„Dyscyplinuje się” za wyroki i postanowienia wbrew oczekiwaniom władzy. Za krytyczne wobec władzy wypowiedzi. Za udział w protestach w obronie sądów. Za zadawanie pytań prawnych Trybunałowi Sprawiedliwości UE… W czasach PRL tylko w stanie wojennym władza zrobiła porównywalną akcję czyszczenia i zastraszania, pozbawiając kilkudziesięciu sędziów urzędu na podstawie przepisu, że Rada Państwa może usunąć sędziego, jeśli „nie daje rękojmi należytego sprawowania urzędu”.
Sędziów, którzy otwarcie przeciwstawiają się odbieraniu sądownictwu niezależności, jest w Polsce niewielu. Jednak to oni nadają ton, tworzą standardy postępowania, które mają znaczenie dla pozostałych sędziów – widać to było np. po bojkocie wyborów do nowej Krajowej Rady Sądownictwa. Usunięcie ich z zawodu może doprowadzić do osłabienia sędziowskiego „ruchu oporu” i zniechęcić do orzekania wbrew woli władzy.

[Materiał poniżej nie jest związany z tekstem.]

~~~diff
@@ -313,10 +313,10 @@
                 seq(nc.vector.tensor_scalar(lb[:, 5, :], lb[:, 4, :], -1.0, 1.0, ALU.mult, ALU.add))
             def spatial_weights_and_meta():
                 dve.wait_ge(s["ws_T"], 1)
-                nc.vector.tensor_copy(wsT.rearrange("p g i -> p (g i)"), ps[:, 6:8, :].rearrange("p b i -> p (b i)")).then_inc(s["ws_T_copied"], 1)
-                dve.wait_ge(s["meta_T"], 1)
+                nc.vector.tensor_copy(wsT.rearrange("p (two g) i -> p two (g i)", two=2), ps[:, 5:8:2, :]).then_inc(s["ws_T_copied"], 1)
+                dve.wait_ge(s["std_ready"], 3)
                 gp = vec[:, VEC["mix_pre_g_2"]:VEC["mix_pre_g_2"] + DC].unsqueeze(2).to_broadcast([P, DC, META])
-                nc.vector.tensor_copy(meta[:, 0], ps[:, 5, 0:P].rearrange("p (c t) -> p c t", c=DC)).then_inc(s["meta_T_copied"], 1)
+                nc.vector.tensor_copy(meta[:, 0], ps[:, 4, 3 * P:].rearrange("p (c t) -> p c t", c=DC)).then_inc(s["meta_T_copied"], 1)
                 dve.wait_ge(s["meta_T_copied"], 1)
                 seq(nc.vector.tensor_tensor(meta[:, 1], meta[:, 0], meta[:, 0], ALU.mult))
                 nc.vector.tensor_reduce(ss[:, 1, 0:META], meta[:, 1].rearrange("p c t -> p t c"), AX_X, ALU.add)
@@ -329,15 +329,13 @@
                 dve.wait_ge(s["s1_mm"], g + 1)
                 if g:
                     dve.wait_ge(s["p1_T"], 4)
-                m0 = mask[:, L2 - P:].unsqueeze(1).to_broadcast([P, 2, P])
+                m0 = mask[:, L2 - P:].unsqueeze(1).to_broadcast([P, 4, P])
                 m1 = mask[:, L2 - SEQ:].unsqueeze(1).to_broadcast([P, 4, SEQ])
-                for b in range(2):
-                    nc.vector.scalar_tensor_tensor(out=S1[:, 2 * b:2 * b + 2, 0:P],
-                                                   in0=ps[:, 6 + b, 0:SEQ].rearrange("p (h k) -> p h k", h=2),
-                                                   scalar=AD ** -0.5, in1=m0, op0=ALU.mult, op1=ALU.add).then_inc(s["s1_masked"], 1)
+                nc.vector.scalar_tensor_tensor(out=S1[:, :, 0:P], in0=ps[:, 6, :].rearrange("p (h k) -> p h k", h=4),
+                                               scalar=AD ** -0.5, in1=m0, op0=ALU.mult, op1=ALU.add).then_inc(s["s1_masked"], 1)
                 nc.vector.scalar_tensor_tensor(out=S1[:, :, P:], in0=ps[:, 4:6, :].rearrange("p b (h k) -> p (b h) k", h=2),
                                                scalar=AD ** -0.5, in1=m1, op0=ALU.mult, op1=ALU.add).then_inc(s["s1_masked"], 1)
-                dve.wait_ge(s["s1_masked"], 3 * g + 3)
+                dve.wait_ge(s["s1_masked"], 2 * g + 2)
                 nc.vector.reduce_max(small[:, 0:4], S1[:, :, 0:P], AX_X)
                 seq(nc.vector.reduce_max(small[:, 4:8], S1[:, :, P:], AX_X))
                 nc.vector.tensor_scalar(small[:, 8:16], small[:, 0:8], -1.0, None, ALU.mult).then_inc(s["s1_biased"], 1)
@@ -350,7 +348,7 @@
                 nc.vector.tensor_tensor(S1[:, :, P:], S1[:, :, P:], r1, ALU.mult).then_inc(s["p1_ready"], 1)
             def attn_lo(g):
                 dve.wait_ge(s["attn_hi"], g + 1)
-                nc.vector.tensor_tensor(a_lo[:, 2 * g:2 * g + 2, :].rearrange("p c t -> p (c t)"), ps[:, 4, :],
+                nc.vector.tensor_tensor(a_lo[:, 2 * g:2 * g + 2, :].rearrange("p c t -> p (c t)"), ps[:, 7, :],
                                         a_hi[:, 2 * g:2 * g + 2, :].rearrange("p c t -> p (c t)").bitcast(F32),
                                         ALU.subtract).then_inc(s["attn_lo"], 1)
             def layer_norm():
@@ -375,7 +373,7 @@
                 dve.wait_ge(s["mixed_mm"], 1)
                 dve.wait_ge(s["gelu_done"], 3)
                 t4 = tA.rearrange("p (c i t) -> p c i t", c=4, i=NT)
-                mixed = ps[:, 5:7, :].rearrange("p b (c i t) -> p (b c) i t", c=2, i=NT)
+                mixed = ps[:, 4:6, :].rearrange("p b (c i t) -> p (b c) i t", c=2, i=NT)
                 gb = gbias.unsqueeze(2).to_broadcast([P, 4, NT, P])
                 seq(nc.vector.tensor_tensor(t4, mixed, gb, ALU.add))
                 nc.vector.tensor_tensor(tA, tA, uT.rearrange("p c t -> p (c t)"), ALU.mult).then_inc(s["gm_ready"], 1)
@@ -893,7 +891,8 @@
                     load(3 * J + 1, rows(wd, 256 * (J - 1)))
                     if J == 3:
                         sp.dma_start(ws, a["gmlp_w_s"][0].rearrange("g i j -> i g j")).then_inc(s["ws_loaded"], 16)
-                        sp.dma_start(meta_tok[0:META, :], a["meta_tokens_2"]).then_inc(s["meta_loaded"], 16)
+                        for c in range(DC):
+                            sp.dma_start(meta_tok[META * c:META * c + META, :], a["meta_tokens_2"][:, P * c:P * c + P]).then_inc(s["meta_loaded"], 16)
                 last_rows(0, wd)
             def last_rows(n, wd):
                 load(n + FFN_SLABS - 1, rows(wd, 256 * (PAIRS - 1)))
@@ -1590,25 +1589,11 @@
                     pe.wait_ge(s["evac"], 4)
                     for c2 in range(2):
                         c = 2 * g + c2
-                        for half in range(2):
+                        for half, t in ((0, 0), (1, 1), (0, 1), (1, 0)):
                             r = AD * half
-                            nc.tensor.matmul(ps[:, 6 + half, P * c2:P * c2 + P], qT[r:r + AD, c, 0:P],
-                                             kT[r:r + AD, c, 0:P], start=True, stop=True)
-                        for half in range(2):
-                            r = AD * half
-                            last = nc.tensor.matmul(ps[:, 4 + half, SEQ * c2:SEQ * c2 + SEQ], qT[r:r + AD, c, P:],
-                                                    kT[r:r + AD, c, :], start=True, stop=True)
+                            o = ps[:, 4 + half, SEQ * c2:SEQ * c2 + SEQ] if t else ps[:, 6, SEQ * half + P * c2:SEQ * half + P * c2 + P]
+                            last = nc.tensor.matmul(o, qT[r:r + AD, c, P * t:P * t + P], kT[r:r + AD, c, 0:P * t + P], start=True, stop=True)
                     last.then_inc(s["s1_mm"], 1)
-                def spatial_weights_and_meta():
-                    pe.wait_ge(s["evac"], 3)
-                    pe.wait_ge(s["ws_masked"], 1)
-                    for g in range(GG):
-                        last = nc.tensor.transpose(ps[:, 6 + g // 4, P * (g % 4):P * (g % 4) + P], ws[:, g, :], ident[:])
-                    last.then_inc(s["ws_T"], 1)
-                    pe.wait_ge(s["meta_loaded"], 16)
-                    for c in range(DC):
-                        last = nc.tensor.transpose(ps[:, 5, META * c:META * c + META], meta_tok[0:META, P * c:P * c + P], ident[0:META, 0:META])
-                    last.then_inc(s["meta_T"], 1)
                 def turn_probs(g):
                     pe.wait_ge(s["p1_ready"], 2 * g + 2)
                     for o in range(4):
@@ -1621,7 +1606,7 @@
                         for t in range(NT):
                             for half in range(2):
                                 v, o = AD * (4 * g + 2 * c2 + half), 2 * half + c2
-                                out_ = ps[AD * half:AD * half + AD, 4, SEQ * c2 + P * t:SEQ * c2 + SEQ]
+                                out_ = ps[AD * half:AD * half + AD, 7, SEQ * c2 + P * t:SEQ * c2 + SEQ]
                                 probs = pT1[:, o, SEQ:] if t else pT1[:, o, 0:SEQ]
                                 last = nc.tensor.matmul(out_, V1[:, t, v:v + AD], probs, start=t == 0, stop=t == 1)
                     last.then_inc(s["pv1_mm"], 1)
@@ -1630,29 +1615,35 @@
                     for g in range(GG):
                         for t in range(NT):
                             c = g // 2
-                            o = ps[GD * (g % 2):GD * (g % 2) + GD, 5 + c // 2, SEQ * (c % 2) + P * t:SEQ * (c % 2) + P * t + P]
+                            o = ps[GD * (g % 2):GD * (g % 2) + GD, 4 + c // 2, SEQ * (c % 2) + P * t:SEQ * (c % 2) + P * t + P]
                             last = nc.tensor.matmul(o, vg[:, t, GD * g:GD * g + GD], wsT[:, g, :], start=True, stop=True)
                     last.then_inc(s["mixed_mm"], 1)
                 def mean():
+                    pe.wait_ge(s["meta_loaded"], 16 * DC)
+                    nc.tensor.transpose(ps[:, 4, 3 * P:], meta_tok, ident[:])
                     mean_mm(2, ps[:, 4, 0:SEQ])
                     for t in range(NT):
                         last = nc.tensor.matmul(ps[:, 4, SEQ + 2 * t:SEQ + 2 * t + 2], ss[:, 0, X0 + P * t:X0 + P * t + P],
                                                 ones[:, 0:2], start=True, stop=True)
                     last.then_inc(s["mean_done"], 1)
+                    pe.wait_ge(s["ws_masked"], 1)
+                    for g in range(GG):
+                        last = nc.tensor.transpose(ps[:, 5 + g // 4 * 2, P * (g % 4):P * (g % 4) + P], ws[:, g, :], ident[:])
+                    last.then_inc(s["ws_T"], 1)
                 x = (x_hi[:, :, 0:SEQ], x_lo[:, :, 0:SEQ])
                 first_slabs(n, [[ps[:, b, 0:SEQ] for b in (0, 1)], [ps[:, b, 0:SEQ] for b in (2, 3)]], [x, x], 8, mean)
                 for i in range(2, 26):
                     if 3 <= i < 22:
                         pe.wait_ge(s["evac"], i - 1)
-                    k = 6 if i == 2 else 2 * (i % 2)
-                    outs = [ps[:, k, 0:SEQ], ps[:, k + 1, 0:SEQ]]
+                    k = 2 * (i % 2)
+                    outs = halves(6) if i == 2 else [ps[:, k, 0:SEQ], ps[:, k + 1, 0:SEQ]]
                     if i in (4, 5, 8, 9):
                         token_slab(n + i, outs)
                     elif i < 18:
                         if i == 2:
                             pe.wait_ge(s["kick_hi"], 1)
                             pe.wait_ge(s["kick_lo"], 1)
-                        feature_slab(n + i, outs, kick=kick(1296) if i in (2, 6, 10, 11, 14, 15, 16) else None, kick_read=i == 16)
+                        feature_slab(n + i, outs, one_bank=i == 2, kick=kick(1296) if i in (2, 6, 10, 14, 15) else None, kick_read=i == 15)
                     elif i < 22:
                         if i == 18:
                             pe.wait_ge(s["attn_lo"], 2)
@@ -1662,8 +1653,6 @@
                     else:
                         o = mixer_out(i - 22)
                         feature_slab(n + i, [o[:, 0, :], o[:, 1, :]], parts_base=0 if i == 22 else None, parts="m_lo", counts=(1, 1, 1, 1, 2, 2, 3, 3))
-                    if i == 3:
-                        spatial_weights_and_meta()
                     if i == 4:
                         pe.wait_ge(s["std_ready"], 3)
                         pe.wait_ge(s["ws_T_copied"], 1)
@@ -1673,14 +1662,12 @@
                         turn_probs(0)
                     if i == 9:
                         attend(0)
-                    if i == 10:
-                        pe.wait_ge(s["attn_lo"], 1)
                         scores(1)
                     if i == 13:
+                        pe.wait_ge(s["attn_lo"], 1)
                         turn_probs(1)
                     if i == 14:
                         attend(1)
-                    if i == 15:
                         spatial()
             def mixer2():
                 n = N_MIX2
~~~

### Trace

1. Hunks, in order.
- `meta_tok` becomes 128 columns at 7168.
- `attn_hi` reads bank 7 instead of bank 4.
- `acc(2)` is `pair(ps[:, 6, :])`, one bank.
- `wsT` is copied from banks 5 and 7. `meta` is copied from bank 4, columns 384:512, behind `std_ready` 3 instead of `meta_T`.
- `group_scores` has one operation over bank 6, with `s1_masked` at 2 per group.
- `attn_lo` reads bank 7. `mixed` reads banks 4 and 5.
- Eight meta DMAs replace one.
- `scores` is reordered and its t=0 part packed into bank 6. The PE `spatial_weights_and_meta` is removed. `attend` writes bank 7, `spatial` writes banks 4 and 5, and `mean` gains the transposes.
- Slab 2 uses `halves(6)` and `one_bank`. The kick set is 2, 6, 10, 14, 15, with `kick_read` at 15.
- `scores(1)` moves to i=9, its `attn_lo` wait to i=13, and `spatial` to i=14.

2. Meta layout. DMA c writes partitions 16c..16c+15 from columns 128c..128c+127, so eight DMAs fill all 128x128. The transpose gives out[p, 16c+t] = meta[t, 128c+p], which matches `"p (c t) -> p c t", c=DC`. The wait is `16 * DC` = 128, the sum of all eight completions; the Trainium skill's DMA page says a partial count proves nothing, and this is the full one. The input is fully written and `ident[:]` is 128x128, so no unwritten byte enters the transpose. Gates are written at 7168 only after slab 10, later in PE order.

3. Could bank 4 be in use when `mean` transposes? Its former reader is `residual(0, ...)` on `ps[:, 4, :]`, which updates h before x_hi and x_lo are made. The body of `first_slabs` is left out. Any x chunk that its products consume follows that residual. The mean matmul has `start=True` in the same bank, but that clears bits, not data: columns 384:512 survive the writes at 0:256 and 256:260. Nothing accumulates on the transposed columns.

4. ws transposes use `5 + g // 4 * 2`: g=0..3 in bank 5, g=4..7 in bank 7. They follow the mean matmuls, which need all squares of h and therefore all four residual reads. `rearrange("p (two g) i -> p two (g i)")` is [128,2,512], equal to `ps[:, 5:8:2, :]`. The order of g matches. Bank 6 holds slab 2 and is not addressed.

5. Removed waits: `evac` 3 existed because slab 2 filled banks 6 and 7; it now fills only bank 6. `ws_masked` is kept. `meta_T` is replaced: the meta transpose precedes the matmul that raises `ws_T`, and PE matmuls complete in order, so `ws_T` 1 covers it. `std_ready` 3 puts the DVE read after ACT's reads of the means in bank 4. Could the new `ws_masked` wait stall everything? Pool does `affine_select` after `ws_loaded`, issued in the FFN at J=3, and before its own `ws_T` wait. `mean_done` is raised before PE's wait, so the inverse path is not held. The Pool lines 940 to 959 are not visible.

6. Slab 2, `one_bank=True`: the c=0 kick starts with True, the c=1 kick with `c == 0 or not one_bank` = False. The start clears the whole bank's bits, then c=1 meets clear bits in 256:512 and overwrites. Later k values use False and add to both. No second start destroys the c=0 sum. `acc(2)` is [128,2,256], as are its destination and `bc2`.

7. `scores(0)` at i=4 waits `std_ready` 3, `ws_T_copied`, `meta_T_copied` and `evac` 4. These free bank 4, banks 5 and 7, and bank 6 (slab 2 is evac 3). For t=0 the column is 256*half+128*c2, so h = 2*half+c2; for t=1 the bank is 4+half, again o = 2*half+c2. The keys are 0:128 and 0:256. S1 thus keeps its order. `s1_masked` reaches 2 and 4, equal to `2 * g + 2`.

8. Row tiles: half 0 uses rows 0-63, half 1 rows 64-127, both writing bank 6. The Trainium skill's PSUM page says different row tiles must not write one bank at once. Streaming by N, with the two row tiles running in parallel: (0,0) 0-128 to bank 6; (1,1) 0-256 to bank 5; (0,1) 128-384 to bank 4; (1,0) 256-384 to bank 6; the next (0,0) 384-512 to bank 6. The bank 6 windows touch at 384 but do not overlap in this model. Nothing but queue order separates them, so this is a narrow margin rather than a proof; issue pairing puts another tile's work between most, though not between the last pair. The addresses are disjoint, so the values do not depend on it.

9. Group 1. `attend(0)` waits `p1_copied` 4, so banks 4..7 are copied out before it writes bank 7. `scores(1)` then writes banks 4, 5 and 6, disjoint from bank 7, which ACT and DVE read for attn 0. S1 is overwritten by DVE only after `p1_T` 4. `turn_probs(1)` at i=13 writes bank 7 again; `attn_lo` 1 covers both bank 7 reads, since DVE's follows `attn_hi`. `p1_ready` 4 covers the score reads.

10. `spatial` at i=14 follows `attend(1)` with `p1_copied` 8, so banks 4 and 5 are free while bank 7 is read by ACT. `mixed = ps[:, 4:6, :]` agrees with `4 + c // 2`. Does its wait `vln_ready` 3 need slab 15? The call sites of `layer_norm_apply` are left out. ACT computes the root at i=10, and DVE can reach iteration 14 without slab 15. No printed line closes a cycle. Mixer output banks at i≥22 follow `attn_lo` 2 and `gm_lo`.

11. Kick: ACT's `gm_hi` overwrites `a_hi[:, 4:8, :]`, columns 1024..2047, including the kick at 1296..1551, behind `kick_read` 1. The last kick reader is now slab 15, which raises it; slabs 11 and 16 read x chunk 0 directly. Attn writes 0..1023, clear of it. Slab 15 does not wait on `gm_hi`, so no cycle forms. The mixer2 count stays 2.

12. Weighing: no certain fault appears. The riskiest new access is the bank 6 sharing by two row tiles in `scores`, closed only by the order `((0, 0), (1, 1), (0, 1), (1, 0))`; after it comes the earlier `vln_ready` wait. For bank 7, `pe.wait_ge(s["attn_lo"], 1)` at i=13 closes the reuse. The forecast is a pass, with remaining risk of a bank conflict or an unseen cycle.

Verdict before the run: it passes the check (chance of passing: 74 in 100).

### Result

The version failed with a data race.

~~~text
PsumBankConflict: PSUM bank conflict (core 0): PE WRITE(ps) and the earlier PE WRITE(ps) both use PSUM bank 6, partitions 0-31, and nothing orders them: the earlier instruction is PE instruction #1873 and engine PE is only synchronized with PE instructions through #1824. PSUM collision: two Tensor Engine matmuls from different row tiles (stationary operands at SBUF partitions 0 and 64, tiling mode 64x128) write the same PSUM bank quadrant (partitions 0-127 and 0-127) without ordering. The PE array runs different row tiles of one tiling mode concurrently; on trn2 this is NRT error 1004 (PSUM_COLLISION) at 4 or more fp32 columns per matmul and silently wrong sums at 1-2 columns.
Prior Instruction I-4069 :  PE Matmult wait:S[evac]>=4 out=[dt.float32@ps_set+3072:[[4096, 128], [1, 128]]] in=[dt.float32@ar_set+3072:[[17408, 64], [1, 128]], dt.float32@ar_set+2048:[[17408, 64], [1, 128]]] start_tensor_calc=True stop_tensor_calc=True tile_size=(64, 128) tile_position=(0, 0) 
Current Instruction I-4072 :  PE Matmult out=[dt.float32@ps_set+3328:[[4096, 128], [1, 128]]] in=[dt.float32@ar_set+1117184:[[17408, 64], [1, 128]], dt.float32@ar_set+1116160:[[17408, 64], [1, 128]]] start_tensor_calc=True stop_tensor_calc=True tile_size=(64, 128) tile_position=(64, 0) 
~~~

Sądownictwo stałoby się takie jak prokuratura: posłuszne.
Za dużo niezależności
Gdy w zeszłym tygodniu Krajowa Rada Sądownictwa została zawieszona w prawach członka Europejskiej Sieci Krajowych Rad Sądownictwa, jej przewodniczący sędzia Leszek Mazur powiedział w Polsat News, że ENCJ ma zawyżony standard niezależności sądownictwa od władzy wykonawczej i ustawodawczej. „Ten standard wydaje się zbyt radykalny, (…) prowadzi do ograniczania naszej suwerenności i może stanowić zasadniczą przeszkodę w realizacji tych reform, które zostały podjęte”. Ta wypowiedź pokazuje, że mentalnie przewodniczący Mazur nie jest sędzią, ale funkcjonariuszem władzy wykonawczej. Pokazuje też, że celem tej władzy jest uzależnienie wymiaru sprawiedliwości od władzy politycznej. Do dyskusji jest stopień tego uzależnienia. Wygaszenie sędziowskiego oporu jest warunkiem koniecznym.